Anders nunca renunciou a três ideias fundamentais: a primeira, a máxima socrática de que uma vida sem exame não merece ser vivida, que impulsionou justamente sua análise sobre a conduta humana. A segunda, a ideia nietzscheana de que o sistema de juízos de valor que é a moral está em relação com as condições de existência de um ser. A terceira, procedente de Kant, que sustenta que um ser racional deve pensar suas máximas, isto é, os princípios práticos de sua vontade, como leis práticas universais. É indubitável que para Anders é a situação (categoria fundamental de sua filosofia) que define esses marcos referenciais nos quais se constitui a identidade (Taylor), essa estrutura social de juízos de valor solidificada em forma de princípios objetivos (moral) e de princípios objetivados (leis), e não alguma fórmula de caráter obrigatório recebida por uma autoridade transcendente ao modo daquelas definidas pelas religiões.

Anders também distingue responsabilidades. Na mencionada entrevista de 1979, Anders dissuade o seu interlocutor, Mathias Greffrath, de considerar qualquer outra origem que não sejam os fatos para dar conta da mesma; "não me parece – disse – que os homens de hoje, que cometem tamanhas monstruosidades genocidas, sejam "piores’ que os homens de gerações anteriores. As qualidades morais do homem médio, do meu vizinho, por exemplo, que é um homem muito bondoso, seguramente não são menores que a de seus pais e avós, enquanto se trata de agir dentro de um âmbito humano que se pode abarcar à primeira vista. As consequências do que os homens de hoje podem provocar com a ajuda de nossa aperfeiçoadíssima técnica, em certo sentido, são culpa nossa". Em Além dos limites da consciência (1961), chamou o piloto de avião que jogou a bomba atômica sobre Hiroshima "culpado sem culpa". Mas em um livro posterior, Os filhos de Eichmann, de 1964, considerou que esta "condição" não era aplicável àqueles que, como o oficial nazista, puderam imaginar, e até ver, as consequências desta capacidade técnica.

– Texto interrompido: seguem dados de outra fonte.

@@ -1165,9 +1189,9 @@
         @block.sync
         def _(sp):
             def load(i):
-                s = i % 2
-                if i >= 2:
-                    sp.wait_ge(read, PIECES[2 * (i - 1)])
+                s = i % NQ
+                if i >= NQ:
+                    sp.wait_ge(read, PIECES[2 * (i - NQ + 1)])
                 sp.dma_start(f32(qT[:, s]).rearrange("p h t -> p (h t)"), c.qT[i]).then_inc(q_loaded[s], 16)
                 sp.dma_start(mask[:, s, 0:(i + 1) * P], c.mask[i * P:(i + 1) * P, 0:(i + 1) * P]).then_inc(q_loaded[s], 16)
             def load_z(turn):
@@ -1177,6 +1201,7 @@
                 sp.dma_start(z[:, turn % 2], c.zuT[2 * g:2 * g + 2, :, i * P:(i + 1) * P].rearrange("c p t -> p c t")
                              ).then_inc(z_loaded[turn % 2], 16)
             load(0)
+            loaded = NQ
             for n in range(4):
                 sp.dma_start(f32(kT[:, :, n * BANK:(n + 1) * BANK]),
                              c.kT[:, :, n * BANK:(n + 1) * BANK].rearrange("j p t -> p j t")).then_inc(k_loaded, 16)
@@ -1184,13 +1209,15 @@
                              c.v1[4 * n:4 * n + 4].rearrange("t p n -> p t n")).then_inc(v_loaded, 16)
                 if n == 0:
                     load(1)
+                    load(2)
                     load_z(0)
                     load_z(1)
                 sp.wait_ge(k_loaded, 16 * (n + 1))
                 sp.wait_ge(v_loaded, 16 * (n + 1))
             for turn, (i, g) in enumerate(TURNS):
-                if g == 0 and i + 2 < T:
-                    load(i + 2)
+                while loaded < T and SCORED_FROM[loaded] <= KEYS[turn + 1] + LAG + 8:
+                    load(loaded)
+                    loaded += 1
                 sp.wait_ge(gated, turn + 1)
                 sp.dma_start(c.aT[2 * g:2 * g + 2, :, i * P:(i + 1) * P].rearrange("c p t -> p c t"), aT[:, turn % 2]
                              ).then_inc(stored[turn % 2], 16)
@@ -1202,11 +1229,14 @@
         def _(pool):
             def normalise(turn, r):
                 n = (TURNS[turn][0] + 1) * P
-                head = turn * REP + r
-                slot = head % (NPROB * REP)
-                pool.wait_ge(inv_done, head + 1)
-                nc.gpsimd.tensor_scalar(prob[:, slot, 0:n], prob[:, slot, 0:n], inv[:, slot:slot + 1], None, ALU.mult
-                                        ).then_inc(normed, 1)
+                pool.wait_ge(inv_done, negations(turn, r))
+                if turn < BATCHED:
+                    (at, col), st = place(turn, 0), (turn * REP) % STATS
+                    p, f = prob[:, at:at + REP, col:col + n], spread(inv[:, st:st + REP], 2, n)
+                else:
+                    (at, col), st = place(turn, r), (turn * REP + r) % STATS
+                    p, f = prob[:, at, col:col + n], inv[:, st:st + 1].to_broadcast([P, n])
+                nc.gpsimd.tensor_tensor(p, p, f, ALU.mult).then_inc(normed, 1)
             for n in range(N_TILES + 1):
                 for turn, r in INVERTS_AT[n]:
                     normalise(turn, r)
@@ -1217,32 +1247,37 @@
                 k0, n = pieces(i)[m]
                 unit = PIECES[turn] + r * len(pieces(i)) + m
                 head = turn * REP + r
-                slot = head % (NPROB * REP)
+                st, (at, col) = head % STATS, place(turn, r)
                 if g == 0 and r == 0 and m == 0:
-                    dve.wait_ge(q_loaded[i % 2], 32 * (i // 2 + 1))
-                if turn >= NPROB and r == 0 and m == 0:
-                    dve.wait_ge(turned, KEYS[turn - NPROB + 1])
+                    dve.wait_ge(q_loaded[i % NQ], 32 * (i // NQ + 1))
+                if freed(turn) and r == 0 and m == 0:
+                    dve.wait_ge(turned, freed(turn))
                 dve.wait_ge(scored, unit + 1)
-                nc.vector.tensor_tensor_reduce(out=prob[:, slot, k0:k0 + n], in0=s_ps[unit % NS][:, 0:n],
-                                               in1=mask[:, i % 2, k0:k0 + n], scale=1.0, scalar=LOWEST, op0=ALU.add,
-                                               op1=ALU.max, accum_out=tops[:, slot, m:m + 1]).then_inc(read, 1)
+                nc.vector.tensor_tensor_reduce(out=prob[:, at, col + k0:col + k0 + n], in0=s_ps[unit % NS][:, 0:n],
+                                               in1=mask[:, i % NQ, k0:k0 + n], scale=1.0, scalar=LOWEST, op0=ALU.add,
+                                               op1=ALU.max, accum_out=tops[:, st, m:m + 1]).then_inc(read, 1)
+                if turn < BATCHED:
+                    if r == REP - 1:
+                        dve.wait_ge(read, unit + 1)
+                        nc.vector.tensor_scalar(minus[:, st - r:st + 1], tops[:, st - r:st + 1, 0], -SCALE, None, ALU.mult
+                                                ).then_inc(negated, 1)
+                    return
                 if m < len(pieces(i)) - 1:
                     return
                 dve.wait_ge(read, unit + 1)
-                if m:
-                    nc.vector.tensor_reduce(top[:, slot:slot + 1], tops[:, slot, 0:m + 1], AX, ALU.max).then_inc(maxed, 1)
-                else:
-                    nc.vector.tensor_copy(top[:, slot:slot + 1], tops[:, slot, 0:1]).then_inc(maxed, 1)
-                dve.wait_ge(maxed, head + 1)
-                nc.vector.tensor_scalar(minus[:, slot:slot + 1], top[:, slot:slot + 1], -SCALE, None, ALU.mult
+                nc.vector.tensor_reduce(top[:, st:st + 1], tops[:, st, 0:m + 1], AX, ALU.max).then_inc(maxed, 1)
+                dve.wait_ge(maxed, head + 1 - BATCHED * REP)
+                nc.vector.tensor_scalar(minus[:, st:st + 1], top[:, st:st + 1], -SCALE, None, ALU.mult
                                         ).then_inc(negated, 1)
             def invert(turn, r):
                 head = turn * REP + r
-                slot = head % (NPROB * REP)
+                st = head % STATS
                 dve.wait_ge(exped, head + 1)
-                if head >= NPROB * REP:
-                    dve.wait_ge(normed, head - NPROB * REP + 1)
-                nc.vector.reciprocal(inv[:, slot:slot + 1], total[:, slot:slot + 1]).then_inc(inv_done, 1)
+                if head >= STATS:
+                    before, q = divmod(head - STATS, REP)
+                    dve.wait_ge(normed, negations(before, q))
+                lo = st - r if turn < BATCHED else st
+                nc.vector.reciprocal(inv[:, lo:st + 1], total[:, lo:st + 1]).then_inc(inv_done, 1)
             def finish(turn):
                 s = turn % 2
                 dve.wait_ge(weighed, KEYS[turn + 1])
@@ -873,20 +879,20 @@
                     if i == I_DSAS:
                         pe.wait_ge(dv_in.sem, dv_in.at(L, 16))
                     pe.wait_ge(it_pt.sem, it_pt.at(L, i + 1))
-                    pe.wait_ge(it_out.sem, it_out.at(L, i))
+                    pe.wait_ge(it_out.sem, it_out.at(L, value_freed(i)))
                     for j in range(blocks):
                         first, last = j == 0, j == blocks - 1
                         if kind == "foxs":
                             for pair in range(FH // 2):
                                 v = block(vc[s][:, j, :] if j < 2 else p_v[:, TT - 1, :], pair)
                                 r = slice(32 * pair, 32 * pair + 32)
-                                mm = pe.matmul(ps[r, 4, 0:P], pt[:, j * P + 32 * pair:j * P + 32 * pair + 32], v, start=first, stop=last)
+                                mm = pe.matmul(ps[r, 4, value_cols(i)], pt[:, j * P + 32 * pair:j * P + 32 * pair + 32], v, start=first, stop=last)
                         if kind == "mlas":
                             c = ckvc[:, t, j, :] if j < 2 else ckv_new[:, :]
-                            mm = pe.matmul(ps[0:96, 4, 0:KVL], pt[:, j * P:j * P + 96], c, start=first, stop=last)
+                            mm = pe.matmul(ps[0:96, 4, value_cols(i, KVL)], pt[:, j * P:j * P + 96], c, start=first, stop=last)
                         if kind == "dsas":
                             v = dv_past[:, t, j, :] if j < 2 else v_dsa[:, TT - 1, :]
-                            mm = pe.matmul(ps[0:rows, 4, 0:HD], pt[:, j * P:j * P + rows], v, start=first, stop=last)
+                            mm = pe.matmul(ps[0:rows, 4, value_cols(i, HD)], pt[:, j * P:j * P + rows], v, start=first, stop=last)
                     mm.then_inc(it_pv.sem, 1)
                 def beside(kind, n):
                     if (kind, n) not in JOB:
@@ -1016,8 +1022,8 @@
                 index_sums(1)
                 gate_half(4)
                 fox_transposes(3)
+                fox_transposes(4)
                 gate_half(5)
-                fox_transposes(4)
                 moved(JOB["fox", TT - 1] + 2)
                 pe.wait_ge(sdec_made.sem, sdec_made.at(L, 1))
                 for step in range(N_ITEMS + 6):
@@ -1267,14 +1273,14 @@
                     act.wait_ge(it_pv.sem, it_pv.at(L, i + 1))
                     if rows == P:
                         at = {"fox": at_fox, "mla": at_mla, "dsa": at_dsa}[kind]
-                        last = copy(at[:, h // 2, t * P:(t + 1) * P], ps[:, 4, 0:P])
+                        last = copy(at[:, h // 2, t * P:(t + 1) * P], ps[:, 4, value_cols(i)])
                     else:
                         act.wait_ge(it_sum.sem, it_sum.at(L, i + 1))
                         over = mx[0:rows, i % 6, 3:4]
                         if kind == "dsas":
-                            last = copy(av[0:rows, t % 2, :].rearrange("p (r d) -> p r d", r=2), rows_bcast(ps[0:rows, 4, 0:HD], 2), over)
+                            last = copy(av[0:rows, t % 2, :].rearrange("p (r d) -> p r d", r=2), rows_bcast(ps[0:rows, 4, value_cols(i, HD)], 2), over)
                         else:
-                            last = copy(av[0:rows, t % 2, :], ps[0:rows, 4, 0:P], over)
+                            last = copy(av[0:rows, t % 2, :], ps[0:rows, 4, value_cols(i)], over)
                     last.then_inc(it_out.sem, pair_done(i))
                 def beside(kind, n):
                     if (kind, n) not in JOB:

Esta distinção é básica nos escritos de Estado de necessidade e legítima defesa, onde se inverte a perspectiva a partir da qual Anders começou a analisar a nossa época atômica passando de uma consideração da constituição de um sujeito moral cego que se produz nas décadas seguintes à explosão das bombas de Hiroshima e Nagasaki, e à qual dedica numerosos escritos e ensaios; a uma consideração da constituição de um sujeito moral consciente na década de 70 e 80, que segue o mesmo esquema da tese 11 sobre Feuerbach de Marx e que poderíamos refazer da seguinte maneira: os indivíduos se limitaram a tentar compreender o mundo atômico de diferentes modos, agora trata-se de transformá-lo até fazer desaparecer seu potencial destruidor.

Se em Mandamentos sobre a energia atômica (1957) concluía com o princípio "não podemos não poder" e a interpelação de ensinar à humanidade que "nenhuma medida que tomarmos, nenhuma destruição material destas coisas [dos artefatos e armas nucleares], jamais constituirá uma garantia absoluta; que a nossa tarefa é antes renunciar decididamente a dar o passo, ainda que sempre seja possível dá-lo" (Anders, 2007: 86), em Teses sobre Chernobil considera que "os nossos deveres são mais sérios" porque "devemos incomodar verdadeiramente esses obtusos onipotentes que podem decidir sobre o ser ou não ser da humanidade, temos que amarrar-lhes as mãos de verdade" (Anders, 2007: 160).

Esta passagem de uma consideração do sujeito moral a outra vem alimentada pela inutilidade dos atos de desobediência civil e luta pacífica organizados ao longo dos anos 50 e 60. Como alternativa, e nas precisas condições descritas nos diferentes artigos que publica na década de 80, isto é, em condições de estado de necessidade, Anders concebe a "contra-violência, cujo nome é legítima defesa".